Linux 3a14a4cc78d4 6.10.14-linuxkit #1 SMP PREEMPT_DYNAMIC Fri Nov 29 17:24:06 UTC 2024 x86_64 GNU/Linux

@wantsui
Copy link
Collaborator

wantsui commented Feb 10, 2025

The error message in your log occurs in this part of the code:

def _on_span_finish(self, span: Span) -> None:
active = self.current_span()
# Debug check: if the finishing span has a parent and its parent
# is not the next active span then this is an error in synchronous tracing.
if span._parent is not None and active is not span._parent:
log.debug("span %r closing after its parent %r, this is an error when not using async", span, span._parent)

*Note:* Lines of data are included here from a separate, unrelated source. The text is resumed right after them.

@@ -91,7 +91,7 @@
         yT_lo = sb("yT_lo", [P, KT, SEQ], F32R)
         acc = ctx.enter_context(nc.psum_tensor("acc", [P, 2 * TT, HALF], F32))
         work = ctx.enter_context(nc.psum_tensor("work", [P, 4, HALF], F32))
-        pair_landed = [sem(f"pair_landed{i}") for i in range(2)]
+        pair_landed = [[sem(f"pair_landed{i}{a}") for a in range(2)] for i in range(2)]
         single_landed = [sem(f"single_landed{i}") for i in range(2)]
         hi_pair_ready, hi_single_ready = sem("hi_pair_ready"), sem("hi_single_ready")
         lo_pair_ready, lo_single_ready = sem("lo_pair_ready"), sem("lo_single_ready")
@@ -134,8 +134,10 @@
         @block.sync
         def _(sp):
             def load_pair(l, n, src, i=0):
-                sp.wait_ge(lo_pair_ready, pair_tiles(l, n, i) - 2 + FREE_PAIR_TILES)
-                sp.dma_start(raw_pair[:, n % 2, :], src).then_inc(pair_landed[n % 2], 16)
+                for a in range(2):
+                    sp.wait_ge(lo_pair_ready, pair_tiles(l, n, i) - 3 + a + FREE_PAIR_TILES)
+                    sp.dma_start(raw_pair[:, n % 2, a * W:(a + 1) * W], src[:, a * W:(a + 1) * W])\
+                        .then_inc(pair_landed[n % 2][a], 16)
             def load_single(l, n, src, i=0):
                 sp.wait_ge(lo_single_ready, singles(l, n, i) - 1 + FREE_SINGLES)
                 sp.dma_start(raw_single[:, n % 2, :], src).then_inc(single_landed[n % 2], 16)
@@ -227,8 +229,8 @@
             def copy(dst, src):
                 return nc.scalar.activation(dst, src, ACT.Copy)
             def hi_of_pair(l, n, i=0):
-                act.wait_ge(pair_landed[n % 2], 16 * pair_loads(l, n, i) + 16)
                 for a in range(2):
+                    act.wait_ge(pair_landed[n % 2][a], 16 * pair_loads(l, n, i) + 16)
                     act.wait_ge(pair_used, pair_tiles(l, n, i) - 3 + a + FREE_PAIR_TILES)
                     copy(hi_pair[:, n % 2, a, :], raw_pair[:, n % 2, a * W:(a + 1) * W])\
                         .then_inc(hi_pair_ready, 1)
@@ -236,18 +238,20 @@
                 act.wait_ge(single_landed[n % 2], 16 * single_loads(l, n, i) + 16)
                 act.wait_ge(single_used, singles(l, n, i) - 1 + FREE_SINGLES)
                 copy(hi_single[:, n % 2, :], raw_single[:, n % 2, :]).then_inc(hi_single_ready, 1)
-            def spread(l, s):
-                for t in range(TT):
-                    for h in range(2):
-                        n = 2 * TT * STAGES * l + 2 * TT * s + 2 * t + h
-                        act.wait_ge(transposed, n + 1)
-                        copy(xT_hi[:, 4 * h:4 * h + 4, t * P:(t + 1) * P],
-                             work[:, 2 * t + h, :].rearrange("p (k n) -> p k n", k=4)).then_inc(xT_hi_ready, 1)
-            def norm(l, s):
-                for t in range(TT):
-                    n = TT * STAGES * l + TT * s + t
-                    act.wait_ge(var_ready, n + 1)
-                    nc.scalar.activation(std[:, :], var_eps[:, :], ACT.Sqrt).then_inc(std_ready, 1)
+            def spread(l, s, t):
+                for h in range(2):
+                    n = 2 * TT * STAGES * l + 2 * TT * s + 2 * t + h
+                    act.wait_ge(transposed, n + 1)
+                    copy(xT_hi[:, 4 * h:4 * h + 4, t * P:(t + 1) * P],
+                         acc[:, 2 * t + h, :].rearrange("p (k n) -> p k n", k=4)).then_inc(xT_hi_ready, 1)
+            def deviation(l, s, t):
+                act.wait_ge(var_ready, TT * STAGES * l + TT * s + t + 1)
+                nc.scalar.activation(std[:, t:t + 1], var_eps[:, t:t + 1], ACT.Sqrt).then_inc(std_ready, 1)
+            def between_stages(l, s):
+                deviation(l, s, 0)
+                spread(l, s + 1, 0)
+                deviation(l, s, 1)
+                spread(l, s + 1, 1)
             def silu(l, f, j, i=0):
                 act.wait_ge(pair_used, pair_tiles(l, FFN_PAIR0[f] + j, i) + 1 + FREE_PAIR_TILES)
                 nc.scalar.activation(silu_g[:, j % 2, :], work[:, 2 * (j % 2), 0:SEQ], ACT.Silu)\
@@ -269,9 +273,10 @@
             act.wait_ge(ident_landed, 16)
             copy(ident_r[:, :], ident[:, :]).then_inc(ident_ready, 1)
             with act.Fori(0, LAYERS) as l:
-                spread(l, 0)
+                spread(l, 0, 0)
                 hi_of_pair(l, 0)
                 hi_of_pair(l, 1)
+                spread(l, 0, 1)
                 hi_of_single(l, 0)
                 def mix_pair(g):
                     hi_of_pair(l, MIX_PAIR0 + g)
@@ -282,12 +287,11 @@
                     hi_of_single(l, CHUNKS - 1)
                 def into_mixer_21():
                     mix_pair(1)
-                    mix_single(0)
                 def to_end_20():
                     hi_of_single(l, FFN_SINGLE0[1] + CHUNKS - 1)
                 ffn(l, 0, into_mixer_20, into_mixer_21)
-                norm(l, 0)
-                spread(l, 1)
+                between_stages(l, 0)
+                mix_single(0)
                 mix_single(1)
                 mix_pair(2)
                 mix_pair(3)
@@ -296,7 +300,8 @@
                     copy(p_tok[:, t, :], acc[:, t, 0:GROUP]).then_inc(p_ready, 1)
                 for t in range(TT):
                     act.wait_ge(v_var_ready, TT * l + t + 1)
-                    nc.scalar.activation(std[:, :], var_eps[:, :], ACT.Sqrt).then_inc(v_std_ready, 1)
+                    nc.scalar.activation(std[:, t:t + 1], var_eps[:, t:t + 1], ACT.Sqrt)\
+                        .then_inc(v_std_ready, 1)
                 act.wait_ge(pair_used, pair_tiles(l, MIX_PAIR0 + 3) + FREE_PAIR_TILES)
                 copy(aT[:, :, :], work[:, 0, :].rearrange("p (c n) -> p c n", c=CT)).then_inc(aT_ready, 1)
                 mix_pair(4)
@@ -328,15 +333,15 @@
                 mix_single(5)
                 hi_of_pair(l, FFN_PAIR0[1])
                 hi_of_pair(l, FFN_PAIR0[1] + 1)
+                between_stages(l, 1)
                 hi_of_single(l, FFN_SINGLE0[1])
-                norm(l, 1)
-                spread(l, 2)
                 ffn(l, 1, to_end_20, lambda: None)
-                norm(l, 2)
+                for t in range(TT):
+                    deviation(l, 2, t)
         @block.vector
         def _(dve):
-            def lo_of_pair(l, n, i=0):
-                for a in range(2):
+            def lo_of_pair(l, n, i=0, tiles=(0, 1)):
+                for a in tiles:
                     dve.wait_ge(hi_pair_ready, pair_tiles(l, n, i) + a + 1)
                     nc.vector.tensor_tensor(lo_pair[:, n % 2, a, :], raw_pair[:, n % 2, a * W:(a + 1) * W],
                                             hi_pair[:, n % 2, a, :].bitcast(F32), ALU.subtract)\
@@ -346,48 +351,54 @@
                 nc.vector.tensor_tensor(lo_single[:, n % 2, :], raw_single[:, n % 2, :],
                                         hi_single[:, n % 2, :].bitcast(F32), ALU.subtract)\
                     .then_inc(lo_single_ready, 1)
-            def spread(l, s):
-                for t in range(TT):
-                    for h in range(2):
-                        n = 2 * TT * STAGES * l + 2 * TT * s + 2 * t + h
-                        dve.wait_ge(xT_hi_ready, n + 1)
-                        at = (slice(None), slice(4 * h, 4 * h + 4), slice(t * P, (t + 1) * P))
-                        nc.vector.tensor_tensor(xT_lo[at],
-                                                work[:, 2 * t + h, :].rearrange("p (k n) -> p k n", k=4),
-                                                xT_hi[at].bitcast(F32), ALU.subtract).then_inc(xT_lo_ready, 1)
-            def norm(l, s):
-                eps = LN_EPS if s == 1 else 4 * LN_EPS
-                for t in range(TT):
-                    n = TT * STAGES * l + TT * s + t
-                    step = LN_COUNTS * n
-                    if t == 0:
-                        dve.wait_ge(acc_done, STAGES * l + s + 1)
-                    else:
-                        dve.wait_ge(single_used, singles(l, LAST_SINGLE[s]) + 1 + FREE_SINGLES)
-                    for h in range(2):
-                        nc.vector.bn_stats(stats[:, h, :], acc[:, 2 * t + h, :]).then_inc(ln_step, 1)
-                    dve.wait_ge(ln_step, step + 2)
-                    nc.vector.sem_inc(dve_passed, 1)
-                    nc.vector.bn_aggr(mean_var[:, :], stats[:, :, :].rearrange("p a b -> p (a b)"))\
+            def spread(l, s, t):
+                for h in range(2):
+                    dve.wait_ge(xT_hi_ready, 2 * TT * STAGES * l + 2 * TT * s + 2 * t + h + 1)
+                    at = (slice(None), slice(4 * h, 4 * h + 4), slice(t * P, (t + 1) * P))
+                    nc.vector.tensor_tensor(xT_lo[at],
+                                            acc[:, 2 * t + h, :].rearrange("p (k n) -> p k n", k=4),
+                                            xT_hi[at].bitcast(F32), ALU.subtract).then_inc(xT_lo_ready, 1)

It looks like the affected spans are http.request and api.http.request (which appears to be a custom span).

DEBUG ddtrace._trace.tracer:tracer.py:877 span <Span(id=16630326685907300418,trace_id=137532420521718859218382865815756886327,parent_id=12504371964807139896,name=api.http.request)> closing after its parent <Span(id=12504371964807139896,trace_id=137532420521718859218382865815756886327,parent_id=None,name=http.request)>, this is an error when not using async

It's not clear to me how these two spans would interact with asyncpg

/opt/virtualenvs/api-NPeSkiFo-py3.12/lib/python3.12/site-packages/ddtrace/contrib/internal/asyncpg/patch.py:103: in _traced_connect
conn = _TracedConnection(await func(*args, **kwargs), pin)
/opt/virtualenvs/api-NPeSkiFo-py3.12/lib/python3.12/site-packages/asyncpg/connection.py:2420: in connect
async with compat.timeout(timeout):
/usr/local/lib/python3.12/asyncio/timeouts.py:115: in aexit
raise TimeoutError from exc_val

Instead, I wonder if there's an interaction with asyncio? If so, there have been changes to it since 2.18.1: https://github.com/DataDog/dd-trace-py/releases?q=async&expanded=true .

Is there a staging environment where this issue occurs where you can try this with 2.20.0 to see if any of the asyncio changes fix it: https://github.com/DataDog/dd-trace-py/releases/tag/v2.20.0 ?

Regarding:

So far I was not able to create a small reproducible example, this happens after the process runs for a while, performing many different DB queries

I'm worried that if 2.20.0 doesn't show any specific improvements, we'll have to get the reproduction to figure out how to find the bug.

In case that happens, I do recommend a support ticket, referencing this Github issue so I can look at it from the other side.

Even if you can't create a small reproducible example, a small code repro that showcases how the app is configured, such as python tracer settings would be useful.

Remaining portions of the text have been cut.